Start of Block

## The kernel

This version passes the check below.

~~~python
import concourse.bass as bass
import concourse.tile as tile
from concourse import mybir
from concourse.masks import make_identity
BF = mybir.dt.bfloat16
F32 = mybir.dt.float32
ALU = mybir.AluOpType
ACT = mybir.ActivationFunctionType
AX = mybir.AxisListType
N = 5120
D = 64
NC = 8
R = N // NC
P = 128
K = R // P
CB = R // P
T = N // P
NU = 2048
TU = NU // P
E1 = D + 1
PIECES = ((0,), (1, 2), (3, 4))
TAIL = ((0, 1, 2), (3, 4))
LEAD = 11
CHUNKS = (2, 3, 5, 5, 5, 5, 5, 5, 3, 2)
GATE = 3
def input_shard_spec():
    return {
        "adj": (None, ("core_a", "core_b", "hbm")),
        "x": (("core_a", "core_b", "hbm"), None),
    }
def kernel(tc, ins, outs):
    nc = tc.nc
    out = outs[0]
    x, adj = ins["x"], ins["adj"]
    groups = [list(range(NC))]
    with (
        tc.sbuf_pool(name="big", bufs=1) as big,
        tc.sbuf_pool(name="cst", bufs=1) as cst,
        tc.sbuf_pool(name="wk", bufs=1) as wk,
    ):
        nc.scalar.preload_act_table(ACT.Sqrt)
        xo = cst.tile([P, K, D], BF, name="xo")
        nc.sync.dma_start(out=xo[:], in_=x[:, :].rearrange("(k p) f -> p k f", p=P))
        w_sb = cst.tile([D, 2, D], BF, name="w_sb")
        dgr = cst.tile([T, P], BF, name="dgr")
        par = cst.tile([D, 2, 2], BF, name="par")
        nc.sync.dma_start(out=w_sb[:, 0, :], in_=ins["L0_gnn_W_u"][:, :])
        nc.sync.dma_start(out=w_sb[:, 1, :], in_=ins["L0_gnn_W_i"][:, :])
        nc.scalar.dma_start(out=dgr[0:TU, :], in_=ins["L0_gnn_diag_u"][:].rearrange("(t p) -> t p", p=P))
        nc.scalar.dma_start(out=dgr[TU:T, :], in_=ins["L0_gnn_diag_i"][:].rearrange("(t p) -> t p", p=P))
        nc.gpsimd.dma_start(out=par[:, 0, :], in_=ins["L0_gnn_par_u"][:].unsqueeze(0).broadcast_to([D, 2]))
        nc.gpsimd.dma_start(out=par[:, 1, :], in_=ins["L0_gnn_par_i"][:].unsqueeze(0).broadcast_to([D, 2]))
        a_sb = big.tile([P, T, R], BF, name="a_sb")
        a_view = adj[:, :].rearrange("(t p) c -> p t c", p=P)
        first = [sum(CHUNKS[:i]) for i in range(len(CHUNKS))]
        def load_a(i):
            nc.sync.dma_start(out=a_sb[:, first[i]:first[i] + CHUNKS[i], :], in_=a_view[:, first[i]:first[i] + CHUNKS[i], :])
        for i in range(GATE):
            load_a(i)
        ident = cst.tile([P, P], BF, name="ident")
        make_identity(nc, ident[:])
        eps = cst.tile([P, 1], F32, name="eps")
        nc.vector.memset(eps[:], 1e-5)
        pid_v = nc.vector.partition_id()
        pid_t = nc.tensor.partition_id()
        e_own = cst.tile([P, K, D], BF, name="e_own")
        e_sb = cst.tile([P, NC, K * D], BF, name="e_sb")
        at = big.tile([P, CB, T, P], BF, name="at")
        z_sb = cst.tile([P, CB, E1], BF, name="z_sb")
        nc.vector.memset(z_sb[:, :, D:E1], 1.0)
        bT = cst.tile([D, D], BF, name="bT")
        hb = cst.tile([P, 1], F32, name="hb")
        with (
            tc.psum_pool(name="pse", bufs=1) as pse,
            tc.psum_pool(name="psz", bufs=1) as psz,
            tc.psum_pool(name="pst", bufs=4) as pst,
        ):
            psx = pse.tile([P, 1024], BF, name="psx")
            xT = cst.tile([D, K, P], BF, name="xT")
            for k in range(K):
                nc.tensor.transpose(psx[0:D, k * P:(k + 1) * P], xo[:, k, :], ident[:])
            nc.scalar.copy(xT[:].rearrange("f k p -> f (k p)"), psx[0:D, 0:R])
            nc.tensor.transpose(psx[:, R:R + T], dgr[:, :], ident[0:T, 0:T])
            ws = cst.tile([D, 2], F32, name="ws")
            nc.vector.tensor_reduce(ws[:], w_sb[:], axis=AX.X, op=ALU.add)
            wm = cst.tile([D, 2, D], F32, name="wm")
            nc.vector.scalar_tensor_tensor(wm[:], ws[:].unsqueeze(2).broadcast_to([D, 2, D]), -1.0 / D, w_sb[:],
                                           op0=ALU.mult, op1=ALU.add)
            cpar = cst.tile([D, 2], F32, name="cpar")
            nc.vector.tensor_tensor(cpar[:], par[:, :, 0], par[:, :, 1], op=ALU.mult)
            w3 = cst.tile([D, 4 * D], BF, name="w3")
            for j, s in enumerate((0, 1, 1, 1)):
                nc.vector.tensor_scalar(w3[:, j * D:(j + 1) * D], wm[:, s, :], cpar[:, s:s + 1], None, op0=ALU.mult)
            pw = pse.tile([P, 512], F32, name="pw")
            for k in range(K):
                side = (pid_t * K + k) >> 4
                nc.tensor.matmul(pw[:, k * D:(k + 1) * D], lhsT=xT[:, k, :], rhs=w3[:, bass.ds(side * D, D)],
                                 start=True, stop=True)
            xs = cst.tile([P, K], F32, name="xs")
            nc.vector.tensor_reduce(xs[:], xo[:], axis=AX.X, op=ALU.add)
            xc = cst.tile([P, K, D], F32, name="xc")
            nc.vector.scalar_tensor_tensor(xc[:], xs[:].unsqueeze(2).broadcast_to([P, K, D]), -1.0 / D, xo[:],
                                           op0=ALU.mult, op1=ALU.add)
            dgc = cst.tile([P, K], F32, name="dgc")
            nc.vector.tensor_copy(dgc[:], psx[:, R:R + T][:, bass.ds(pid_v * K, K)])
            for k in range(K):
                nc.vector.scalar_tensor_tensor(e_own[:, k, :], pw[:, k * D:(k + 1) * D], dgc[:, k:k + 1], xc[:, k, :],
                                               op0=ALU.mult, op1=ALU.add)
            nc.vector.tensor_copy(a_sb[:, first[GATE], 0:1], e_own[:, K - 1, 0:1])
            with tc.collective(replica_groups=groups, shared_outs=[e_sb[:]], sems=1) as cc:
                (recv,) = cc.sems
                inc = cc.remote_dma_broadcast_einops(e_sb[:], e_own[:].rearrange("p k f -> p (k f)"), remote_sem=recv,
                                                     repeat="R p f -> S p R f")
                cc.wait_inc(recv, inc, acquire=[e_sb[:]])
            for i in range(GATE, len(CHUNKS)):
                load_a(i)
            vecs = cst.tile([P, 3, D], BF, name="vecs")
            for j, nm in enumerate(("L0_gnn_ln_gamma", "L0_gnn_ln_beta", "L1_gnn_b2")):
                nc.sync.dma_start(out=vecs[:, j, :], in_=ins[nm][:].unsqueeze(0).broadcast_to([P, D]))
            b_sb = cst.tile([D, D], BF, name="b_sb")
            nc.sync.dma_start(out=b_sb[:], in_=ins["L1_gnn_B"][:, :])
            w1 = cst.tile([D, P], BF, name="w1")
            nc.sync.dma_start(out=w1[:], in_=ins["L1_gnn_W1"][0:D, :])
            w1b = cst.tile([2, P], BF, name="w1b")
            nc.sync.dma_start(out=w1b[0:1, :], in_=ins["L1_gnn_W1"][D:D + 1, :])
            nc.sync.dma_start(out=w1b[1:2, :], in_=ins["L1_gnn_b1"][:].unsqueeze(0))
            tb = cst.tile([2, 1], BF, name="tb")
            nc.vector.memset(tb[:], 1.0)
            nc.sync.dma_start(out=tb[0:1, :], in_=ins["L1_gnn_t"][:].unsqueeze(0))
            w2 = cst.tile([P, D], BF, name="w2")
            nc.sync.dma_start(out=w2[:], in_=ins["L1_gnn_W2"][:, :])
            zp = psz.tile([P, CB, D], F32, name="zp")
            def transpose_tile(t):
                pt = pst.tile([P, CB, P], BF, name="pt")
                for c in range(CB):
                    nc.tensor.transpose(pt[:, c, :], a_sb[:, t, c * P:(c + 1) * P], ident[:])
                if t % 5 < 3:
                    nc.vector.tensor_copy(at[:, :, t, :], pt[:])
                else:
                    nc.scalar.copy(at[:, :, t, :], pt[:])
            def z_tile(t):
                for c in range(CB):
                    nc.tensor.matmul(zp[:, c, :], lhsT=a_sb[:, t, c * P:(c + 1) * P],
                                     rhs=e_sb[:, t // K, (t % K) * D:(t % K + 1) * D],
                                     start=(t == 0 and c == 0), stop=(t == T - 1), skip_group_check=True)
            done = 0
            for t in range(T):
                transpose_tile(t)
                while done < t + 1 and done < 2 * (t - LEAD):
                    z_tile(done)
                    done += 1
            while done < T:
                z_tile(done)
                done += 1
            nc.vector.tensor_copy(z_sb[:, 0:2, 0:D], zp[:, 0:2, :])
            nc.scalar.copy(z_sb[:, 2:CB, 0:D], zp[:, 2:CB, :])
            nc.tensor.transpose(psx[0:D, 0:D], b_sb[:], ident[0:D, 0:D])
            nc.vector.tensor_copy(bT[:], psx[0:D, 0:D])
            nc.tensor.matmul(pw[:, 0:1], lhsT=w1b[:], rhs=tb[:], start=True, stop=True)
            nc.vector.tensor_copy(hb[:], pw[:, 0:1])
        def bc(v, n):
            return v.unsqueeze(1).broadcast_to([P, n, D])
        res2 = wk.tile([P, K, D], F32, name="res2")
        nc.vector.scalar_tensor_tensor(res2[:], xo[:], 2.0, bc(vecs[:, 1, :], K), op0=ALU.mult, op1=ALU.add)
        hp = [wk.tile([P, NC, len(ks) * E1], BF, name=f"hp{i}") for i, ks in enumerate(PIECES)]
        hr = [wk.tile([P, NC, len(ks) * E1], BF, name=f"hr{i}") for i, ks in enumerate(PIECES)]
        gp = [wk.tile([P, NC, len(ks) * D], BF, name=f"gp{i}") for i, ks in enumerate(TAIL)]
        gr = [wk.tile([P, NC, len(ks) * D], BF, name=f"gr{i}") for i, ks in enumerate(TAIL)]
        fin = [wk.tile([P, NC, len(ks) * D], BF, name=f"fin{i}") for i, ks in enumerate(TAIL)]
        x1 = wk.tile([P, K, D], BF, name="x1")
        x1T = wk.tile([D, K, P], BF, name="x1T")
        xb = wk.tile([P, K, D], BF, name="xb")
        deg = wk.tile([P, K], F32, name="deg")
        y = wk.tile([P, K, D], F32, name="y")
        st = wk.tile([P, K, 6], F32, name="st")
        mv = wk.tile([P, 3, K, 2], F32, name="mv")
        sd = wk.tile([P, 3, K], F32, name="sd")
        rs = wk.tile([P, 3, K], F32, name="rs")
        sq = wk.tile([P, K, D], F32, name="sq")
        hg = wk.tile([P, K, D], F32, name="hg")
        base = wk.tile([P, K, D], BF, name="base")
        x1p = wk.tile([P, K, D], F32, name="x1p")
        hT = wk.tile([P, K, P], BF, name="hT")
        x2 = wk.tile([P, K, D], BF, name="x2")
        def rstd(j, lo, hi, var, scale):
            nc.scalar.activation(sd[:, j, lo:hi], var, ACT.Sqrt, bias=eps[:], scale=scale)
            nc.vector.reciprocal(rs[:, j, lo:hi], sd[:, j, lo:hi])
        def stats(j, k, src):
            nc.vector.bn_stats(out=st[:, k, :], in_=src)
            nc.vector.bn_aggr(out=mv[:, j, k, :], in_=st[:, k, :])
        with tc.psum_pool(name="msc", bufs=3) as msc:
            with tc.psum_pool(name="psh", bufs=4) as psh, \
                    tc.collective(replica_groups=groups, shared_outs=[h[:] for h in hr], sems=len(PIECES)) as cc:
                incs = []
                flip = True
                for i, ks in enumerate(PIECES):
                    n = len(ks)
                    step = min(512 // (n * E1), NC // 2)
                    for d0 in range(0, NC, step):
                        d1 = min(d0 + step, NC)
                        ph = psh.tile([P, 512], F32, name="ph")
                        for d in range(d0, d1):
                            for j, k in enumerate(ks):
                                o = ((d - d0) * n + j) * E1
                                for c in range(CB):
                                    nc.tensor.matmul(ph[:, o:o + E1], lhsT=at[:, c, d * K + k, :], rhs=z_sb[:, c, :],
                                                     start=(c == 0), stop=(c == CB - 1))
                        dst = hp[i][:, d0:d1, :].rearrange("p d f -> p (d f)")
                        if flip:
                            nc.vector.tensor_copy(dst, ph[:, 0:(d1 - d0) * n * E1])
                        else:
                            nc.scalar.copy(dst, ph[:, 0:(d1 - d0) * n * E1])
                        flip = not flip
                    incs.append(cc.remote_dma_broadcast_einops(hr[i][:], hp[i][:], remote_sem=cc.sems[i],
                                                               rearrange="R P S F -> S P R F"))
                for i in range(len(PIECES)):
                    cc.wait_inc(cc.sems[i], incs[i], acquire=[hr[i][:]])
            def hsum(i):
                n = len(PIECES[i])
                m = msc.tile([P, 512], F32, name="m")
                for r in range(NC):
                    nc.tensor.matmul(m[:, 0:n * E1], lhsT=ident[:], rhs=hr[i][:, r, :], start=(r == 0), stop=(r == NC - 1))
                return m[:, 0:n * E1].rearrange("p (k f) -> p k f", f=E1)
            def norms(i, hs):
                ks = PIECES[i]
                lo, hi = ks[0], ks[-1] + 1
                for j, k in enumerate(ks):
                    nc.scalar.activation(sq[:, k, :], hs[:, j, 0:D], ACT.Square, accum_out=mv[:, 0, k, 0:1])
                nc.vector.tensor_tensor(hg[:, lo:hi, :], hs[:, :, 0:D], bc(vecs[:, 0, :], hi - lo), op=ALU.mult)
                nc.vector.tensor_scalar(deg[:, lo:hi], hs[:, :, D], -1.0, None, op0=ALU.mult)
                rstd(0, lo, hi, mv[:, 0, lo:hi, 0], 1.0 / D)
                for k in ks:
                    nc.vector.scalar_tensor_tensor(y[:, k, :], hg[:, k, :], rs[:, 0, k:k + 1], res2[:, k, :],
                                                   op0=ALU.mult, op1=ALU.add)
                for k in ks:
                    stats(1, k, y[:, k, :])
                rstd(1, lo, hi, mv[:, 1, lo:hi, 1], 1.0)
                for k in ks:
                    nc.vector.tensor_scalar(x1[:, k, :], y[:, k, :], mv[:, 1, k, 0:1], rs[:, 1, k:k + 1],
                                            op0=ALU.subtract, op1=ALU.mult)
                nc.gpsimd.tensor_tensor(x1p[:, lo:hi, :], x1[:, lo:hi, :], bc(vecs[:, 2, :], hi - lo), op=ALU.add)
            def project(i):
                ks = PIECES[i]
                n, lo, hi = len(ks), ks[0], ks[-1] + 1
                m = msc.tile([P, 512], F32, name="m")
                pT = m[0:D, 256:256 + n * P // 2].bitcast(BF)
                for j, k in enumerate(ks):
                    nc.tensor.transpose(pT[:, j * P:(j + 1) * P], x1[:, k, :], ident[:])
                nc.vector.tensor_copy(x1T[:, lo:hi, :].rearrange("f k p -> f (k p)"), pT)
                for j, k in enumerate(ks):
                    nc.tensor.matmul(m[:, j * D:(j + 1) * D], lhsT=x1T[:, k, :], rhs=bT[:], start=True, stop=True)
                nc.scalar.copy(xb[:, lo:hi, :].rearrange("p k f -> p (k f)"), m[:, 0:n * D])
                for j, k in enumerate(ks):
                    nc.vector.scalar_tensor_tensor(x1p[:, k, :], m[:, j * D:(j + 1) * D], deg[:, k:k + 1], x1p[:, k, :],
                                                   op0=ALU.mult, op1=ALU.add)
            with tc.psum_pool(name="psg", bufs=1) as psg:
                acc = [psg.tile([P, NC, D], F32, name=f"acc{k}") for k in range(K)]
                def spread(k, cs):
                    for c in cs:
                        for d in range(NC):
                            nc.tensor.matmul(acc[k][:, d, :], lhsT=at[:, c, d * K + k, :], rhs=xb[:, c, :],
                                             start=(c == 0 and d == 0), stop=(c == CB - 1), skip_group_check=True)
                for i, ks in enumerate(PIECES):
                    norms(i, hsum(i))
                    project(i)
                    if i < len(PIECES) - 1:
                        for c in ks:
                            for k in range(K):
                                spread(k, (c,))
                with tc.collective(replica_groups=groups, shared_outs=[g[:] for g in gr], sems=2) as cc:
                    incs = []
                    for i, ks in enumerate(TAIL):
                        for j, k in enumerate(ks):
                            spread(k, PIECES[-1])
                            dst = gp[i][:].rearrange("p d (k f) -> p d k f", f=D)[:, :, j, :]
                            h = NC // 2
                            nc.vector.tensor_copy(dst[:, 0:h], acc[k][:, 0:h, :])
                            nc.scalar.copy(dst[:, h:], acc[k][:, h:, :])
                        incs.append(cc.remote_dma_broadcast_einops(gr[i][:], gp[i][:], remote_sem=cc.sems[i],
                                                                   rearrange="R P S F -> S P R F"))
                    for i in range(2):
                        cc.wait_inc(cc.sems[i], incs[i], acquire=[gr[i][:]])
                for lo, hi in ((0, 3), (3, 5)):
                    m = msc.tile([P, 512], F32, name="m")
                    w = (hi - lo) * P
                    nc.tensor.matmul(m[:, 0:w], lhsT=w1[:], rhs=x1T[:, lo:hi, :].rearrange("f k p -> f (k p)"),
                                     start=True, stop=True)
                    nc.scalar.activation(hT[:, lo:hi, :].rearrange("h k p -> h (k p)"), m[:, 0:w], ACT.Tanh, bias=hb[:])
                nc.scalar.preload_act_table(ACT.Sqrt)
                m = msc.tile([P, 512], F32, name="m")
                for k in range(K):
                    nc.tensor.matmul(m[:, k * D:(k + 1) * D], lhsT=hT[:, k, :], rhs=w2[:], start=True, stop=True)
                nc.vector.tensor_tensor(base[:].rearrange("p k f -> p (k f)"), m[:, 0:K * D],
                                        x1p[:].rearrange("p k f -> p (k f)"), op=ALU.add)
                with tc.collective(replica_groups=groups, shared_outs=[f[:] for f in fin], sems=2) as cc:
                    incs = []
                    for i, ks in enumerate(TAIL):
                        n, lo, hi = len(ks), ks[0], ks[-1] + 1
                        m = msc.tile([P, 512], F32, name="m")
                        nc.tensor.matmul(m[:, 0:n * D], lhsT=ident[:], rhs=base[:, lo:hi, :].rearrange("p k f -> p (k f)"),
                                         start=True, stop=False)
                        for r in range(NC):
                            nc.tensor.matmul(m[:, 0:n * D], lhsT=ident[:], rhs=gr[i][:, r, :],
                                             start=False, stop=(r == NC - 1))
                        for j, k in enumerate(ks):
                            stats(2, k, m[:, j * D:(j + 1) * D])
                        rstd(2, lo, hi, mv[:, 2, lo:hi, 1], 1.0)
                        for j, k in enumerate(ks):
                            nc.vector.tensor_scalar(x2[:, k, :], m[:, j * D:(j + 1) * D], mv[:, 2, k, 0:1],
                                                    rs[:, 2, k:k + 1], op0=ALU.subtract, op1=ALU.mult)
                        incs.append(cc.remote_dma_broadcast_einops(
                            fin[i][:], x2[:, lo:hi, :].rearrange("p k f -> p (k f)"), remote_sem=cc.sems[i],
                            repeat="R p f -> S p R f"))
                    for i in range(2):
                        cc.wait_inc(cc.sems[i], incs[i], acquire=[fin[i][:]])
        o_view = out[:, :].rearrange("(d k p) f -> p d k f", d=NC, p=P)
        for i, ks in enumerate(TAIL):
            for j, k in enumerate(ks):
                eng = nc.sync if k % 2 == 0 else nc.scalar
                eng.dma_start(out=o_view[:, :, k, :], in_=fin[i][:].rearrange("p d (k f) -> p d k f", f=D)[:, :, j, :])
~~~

End of Block

EXERCISE BRIEF: How many lines of the listing include the string "stop"? Respond with the number only.

ANSWER FOR THE TASK: 11